La sfida quindi è «rimodulare le strategie guardando ad altri mercati», si punta sul far east dove «il Giappone va bene, su Malesia, Corea, Taiwan e Singapore. Anche gli Usa rappresentano un ottimo traino, dazi permettendo». In ogni caso, sottolinea il presidente, «non dobbiamo dimenticare che siamo un’industria cresciuta in misura importante nell’ultimo decennio, con ottime capacità di reazione se consideriamo che il fatturato 2022 ha superato quello del 2019 e recuperato la frenata durante il complesso periodo del Covid». Nell’ultimo trimestre di quest’anno una stabilizzazione del fatturato permetterà di chiudere il 2024 con un giro d’affari di 95,9 miliardi, tuttavia «siamo manifatturieri – ricorda Capasa – abbiamo bisogno di pace per esportare». Le previsioni indicano che i consumi di fascia alta cresceranno del 20% nei prossimi cinque anni, intanto però va gestita la fase di crisi. Temi come la tracciabilità della filiera – per prevenire gli episodi di caporalato svelati da due inchieste della Procura di Milano – l’introduzione di nuove normative e la necessità di diversificare i mercati sono le sfide al centro del dibattito: implementare la sostenibilità, ambientale e sociale, non penalizzando piccole imprese che sono 40 mila e devono essere messe nelle condizioni di affrontare la digitalizzazione. «Al governo chiediamo di darci una mano. Soprattutto di sostenere le realtà più piccole, perché hanno bisogno di essere tenute in vita, di difendere la propria forza lavoro e mantenere la Cig ordinaria. Il nostro appello è di non lasciare indietro una sola azienda e un solo lavoratore – sottolinea Capasa – Ogni chiusura costa molti più soldi allo Stato e uno Stato moderno deve essere sensibile e prevedere ciò che può succedere. Se i dipendenti vanno a casa, il costo per lo Stato è più alto della cassa integrazione».

LE RICHIESTE

Per la Cig, indica il presidente, il costo stimato è attorno a 80 milioni, cifra alla quale andrebbero aggiunti circa 100 milioni di aiuti statali per favorire l’ingresso delle aziende più grandi nelle società di minori dimensioni in difficoltà, concedendo una defiscalizzazione per tre anni. «Ci siamo sentiti dire che 180-190 milioni sono troppi. Ma costerebbe di più perdere le aziende. In altri settori sono stati dati soldi a valanga e a noi dicono volete troppo, perché di base siamo un’industria sana. Ma alla fine ciò che chiediamo è una goccia in mezzo al mare, considerando che fatturiamo 95 miliardi e ne versiamo circa 25 miliardi come tasse». L’esortazione di Capasa: «Uniamoci e facciamo il meglio per la nostra industria e in particolare per le piccole e medie aziende». 

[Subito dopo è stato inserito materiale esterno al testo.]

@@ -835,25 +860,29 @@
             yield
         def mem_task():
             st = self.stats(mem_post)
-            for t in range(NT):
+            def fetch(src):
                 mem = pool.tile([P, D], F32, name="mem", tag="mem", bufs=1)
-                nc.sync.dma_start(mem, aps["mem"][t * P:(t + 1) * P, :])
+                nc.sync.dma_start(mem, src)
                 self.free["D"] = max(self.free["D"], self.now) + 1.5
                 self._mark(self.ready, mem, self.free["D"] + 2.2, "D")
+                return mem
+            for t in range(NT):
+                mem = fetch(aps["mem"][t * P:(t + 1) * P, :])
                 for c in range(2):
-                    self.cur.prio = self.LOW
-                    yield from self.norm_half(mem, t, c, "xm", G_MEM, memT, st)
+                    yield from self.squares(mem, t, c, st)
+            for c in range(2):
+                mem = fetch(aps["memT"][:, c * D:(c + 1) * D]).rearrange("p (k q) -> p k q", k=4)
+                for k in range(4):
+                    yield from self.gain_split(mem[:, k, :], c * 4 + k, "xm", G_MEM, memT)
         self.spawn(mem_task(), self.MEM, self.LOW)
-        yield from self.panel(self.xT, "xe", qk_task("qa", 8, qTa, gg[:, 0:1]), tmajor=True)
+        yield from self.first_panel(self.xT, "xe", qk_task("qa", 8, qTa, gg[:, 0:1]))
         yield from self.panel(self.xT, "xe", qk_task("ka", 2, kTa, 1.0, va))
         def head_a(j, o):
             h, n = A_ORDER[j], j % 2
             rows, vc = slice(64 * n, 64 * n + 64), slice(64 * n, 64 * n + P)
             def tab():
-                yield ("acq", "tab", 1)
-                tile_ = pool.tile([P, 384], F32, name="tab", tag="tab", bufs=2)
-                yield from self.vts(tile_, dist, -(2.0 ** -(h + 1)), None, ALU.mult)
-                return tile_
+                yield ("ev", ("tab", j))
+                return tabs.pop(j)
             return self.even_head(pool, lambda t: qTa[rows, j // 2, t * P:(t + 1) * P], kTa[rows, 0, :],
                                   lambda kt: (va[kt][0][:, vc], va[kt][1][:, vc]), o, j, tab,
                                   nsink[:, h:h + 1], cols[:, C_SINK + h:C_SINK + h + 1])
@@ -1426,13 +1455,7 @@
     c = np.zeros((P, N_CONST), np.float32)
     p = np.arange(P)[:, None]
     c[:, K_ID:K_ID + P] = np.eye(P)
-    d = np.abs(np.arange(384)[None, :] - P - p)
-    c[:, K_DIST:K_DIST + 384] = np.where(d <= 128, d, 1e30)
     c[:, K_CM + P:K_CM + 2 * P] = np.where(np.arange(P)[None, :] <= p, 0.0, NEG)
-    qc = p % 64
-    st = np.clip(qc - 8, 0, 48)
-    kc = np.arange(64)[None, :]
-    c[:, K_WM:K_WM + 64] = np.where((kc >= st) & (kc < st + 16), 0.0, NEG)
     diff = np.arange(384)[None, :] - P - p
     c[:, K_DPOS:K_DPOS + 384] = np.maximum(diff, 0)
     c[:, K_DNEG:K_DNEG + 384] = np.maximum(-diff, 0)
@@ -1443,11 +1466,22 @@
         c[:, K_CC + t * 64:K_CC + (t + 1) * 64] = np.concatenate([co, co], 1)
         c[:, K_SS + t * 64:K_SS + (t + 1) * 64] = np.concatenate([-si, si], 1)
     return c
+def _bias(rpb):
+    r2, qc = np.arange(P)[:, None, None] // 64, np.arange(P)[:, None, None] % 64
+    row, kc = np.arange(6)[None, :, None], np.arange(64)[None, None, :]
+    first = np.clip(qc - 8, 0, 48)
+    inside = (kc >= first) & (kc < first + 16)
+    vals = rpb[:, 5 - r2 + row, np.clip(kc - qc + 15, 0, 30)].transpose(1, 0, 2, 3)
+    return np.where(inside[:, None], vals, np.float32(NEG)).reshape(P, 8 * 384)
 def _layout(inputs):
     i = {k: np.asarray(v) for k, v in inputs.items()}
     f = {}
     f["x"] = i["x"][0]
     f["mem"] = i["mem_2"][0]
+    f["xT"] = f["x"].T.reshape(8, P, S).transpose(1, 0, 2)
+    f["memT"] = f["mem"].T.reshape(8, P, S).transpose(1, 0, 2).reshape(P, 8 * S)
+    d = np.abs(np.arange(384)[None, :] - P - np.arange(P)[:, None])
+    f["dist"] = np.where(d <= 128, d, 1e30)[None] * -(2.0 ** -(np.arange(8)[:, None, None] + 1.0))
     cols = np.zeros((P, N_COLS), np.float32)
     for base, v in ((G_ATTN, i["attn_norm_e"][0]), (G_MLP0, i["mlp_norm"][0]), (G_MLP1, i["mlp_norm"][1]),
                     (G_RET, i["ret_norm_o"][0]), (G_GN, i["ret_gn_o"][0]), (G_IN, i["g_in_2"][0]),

Va in questa direzione l’approvazione, nell’ambito del disegno di legge 160/24, della proroga fino al 31 gennaio 2025 della cassa integrazione per le aziende del comparto moda con meno di 15 dipendenti. «Siamo soddisfatti per questo primo passo che dimostra attenzione verso il settore moda, ma è necessario che il Parlamento estenda l’uso degli ammortizzatori sociali per la piccola impresa a tutto l’anno prossimo», rilancia il presidente. Che chiama a raccolta tutti i protagonisti del settore. «Lo stimolo degli acquisti deriva anche dalla creatività. Non dobbiamo derogare al nostro ruolo: il marketing non risolve tutti i problemi. Dobbiamo continuare a inventare sogni per fare ripartire i consumi. Mai come nei momenti di crisi bisogna investire sulla creatività, che è il nostro marchio di fabbrica. E dobbiamo imparare a raccontarla. Le mostre più belle sulla moda italiana vanno in scena a Londra e a Parigi, con Memorabile al MAXXI di Roma vogliamo riprenderci la scena e raccontarne lo spirito».